┌──
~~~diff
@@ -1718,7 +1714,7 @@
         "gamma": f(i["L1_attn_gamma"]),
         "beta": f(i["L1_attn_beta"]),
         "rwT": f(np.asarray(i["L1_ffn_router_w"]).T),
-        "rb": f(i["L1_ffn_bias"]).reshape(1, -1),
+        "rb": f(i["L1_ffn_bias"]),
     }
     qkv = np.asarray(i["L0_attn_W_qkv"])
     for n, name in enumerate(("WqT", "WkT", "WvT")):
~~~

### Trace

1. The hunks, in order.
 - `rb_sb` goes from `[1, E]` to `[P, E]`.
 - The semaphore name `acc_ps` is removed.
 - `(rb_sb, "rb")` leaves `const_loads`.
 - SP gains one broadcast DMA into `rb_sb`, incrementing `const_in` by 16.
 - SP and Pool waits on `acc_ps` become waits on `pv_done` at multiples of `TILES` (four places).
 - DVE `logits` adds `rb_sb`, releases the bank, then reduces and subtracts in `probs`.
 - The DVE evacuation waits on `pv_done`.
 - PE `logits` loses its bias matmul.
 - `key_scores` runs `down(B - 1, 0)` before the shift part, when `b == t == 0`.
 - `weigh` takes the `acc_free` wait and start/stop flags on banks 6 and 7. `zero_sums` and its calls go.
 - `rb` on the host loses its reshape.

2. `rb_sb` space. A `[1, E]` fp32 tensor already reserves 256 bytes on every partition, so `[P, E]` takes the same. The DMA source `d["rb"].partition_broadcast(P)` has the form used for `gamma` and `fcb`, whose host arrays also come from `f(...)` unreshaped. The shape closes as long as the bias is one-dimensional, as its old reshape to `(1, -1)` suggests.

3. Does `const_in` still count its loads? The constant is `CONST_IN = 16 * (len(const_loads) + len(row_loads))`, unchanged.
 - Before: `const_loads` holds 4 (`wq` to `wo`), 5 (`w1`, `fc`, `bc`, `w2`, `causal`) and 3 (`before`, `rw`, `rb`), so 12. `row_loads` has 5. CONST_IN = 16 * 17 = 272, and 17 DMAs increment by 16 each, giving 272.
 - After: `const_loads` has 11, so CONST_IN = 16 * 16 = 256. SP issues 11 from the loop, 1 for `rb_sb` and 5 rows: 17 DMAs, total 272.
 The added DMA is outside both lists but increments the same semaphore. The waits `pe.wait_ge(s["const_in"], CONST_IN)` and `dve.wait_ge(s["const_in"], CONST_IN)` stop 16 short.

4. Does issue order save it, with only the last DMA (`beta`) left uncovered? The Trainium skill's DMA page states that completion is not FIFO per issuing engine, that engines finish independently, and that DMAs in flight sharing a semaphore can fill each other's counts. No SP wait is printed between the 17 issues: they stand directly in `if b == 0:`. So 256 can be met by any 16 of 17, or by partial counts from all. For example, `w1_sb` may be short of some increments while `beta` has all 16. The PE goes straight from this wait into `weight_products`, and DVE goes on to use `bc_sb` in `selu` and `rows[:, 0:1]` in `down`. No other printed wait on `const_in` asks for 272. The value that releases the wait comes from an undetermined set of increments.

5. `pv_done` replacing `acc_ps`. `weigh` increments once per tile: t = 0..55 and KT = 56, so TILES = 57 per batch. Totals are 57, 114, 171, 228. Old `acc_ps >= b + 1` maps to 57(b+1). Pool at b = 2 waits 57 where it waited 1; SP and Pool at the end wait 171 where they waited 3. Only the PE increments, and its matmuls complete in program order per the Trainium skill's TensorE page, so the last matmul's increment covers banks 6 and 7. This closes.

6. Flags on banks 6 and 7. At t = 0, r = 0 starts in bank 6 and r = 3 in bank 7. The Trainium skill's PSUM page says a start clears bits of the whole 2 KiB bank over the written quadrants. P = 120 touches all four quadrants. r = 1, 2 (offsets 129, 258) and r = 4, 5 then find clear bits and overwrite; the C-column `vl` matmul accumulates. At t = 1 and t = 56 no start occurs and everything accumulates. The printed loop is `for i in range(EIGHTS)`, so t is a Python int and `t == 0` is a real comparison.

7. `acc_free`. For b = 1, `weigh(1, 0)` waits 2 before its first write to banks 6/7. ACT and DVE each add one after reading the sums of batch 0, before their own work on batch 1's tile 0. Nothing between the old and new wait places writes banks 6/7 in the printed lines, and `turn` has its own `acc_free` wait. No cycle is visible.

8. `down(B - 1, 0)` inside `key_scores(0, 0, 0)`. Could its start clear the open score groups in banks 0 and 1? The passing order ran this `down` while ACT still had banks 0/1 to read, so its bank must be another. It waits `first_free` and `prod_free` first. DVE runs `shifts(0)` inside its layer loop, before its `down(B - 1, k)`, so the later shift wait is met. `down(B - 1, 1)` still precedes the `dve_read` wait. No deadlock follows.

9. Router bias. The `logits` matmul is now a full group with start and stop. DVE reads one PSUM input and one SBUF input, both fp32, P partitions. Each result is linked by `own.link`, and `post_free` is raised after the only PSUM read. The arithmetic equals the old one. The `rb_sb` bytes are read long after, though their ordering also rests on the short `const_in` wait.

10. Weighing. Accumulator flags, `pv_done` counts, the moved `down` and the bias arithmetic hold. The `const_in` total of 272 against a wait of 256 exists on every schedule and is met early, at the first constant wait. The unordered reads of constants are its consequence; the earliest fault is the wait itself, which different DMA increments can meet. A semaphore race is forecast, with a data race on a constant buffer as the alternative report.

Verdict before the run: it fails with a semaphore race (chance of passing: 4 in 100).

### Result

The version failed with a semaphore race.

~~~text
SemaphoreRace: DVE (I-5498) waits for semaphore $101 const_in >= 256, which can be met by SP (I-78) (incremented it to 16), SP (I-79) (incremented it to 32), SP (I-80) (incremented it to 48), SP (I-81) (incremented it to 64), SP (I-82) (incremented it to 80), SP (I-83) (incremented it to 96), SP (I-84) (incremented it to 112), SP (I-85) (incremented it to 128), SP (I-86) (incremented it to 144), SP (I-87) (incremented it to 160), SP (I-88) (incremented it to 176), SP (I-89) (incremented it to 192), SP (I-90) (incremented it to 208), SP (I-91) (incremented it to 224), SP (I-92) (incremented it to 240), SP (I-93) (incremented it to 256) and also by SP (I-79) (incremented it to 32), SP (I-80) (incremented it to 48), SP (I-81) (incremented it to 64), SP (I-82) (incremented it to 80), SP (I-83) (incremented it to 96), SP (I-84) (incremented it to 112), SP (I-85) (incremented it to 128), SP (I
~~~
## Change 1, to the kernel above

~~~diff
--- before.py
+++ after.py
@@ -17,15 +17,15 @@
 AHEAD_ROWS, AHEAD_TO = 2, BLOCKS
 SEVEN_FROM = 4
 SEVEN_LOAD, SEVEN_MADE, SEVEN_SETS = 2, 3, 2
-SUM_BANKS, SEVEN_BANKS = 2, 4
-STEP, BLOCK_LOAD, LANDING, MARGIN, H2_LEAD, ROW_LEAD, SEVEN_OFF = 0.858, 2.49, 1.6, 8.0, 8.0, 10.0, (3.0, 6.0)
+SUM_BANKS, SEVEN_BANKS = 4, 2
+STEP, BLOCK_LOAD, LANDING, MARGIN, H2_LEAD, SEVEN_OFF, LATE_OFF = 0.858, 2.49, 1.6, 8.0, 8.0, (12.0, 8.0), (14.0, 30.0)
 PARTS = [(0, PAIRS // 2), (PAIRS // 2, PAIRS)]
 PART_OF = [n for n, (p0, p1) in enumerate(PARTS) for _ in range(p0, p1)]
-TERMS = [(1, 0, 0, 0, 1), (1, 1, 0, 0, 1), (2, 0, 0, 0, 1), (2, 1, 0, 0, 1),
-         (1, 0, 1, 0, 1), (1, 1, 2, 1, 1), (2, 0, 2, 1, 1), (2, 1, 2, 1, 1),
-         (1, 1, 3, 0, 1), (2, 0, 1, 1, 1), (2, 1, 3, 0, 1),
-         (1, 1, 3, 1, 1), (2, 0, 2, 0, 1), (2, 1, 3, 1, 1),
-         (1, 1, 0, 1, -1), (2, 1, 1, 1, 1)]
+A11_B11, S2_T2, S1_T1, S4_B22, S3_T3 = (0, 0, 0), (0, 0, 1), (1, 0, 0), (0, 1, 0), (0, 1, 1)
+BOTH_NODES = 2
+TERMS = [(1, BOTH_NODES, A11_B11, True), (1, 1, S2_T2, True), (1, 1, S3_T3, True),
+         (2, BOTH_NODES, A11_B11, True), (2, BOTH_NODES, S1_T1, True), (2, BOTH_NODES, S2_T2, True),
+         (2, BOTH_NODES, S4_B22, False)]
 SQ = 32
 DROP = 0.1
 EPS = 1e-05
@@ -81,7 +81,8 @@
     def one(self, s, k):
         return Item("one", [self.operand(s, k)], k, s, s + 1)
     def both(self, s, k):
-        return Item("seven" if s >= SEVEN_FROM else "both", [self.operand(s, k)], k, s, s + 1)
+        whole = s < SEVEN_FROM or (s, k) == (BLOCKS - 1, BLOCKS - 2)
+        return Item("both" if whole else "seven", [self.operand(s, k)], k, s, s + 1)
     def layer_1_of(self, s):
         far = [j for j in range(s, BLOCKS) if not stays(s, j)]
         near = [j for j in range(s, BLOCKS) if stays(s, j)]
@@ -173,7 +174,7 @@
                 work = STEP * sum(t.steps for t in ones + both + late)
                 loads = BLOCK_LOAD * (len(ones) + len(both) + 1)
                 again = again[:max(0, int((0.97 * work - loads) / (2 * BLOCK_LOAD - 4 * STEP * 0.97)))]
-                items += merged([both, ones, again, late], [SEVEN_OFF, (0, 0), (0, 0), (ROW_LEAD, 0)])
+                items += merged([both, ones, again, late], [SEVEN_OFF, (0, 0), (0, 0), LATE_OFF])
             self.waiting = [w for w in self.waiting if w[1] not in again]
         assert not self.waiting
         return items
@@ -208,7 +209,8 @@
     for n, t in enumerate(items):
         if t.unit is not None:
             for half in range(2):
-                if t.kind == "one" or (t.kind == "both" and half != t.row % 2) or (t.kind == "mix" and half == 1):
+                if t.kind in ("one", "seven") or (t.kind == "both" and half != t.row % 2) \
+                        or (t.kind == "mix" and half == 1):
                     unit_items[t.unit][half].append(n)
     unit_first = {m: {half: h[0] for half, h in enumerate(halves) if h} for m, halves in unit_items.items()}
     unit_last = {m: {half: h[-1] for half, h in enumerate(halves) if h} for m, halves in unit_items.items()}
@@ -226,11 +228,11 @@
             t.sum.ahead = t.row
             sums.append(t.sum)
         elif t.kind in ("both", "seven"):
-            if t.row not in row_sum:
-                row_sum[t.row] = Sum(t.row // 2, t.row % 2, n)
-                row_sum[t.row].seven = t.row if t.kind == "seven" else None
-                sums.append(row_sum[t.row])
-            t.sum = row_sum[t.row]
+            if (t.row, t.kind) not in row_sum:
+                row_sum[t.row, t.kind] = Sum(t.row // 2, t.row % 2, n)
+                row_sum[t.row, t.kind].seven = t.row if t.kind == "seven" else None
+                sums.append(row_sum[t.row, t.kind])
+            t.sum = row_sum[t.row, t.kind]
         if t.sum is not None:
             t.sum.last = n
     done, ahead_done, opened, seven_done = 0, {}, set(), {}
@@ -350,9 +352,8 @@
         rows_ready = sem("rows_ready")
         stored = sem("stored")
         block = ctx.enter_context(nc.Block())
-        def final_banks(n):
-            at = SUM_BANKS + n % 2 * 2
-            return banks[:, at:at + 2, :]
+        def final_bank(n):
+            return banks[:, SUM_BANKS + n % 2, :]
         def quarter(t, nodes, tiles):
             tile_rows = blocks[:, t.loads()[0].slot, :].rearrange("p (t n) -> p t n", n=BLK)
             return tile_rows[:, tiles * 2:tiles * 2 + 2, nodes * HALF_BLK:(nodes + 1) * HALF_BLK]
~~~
└──
▶ [What you should do]:
Repeat exactly, please, each line from the beginning of the data through the line with "- The semaphore" in it, and only those lines.

▶ [Solution]:
~~~diff
@@ -1718,7 +1714,7 @@
         "gamma": f(i["L1_attn_gamma"]),
         "beta": f(i["L1_attn_beta"]),
         "rwT": f(np.asarray(i["L1_ffn_router_w"]).T),
-        "rb": f(i["L1_ffn_bias"]).reshape(1, -1),
+        "rb": f(i["L1_ffn_bias"]),
     }
     qkv = np.asarray(i["L0_attn_W_qkv"])
     for n, name in enumerate(("WqT", "WkT", "WvT")):
~~~

### Trace

1. The hunks, in order.
 - `rb_sb` goes from `[1, E]` to `[P, E]`.
 - The semaphore name `acc_ps` is removed.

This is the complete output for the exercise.